Research @ the Eyckerman Group

“We are working on innovative technologies to create and improve organism wide protein-protein interaction maps. These maps reveal rich and functionally relevant data for every protein in the network.”

Several strategies currently exist to address all possible associations between proteins, also called the interactome, not only on the single protein but also on a proteome-wide level. These strategies can be divided in the divided in the binary approaches which rely on the expression of both bait and prey to perform a test for the interaction, and the co-complex methods, wherein the protein complex is purified from a lysate. The result of this work is a physical interaction map of all possible associations between proteins for a certain organism. Popular methods include the yeast two-hybrid system and the MAPPIT platform (Jan Tavernier lab) for the binary approaches, and Affinity Purification coupled to Mass Spectrometry (AP-MS) as an example of the co-complex methods. Although these contributions are clearly essential to grasp the inherent complexity of protein complex biology, the underlying technologies are not perfect, and are typically deployed in generic cell systems. Moreover, the functional implications of these associations remain hidden in the complex networks which are typically generated in high throughput studies.

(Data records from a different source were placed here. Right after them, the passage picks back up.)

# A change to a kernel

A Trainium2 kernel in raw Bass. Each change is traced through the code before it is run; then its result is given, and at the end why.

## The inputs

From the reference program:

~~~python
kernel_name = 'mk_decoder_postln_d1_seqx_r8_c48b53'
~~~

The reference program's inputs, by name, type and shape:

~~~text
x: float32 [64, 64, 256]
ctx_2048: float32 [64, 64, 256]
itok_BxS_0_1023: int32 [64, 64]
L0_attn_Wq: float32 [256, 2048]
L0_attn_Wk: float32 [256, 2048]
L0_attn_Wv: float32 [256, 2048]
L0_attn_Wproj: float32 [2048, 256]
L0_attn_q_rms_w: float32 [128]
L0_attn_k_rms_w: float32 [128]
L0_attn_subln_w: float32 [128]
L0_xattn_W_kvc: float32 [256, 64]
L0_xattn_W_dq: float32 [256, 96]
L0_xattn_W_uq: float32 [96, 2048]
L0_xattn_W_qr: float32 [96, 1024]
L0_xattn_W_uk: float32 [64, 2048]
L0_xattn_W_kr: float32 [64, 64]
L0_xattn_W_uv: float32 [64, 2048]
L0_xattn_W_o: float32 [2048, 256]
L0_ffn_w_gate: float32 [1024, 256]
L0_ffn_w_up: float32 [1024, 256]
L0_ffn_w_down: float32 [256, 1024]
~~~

We aim to improve the co-complex methods on different levels with the ultimate goal to provide a high resolution context-dependent association profile for the protein of interest. Virtually all available methods rely on lysis or homogenization as a first step in the protocol. With the Virotrap platform (developed on the interface of the Tavernier and Gevaert labs), we prevent the need for lysis by trapping the protein complex under native conditions in virus-like particles that bud from human cells. Classical proteomic approaches can then reveal the content of these particles. The unique data generated by Virotrap required new analysis tools resulting in ‘Sfinx’, a straightforward filtering strategy which outperforms available tools, also on AP-MS datasets.

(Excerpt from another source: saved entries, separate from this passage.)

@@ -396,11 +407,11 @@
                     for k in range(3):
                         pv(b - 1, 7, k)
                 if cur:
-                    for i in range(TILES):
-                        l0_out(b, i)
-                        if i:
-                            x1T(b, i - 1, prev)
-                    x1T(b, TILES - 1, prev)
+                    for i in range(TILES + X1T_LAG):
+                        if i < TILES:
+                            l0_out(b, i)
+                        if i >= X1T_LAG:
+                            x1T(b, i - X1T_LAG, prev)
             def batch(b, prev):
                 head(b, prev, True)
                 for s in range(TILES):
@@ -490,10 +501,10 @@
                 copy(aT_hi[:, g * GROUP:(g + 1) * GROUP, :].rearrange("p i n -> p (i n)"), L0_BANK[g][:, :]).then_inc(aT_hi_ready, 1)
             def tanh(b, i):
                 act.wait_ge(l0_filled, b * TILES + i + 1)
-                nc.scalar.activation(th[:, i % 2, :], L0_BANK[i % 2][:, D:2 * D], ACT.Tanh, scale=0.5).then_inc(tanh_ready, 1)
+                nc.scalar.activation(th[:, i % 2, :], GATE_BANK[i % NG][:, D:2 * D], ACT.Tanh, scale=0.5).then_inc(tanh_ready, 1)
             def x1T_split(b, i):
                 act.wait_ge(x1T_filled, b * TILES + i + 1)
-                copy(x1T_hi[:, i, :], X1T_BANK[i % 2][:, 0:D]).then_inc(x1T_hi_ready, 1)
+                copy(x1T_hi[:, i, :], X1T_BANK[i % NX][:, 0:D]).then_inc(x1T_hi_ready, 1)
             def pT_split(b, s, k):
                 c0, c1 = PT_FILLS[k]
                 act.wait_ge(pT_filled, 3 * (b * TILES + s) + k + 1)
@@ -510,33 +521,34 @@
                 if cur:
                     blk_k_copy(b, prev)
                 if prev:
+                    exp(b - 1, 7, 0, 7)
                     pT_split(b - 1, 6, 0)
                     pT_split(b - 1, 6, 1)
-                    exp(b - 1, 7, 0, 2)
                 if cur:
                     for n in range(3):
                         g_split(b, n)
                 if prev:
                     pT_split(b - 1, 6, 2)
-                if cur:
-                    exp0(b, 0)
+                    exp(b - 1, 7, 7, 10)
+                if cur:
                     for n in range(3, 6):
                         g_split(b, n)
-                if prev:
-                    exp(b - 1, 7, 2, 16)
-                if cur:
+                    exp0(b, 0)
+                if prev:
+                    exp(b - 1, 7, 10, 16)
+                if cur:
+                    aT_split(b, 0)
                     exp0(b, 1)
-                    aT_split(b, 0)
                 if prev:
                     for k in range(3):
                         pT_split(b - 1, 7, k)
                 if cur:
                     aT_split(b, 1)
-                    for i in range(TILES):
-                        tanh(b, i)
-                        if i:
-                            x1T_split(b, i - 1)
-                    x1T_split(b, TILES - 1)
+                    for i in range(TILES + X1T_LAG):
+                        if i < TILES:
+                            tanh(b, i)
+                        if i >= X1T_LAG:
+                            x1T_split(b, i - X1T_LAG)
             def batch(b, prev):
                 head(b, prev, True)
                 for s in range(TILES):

The recent revolution in genome engineering technology, mainly driven now by CRISPR/Cas9, provides unique opportunities in the fields of proteomics and interactomics. We are pursuing the implementation of these genome engineering approaches to push co-complex analysis at the endogenous protein level to complement antibody-based approaches. Currently we are exploring the use of both very small epitope tags and of larger multifunctional tags not only for classical AP-MS pulldown analysis, but also to characterize the targeted proteins in unrivaled detail. Combination of different in house strategies and recently developed technologies (e.g. BioID) should provide a unique interaction profile, which is dependent on the origin and activation state of the cell. This data will be complemented with functional data coming from profiling approaches. Both protein and transcriptome profiling, in combination with different perturbance efforts, will allow the functional reconstruction of signal pathways.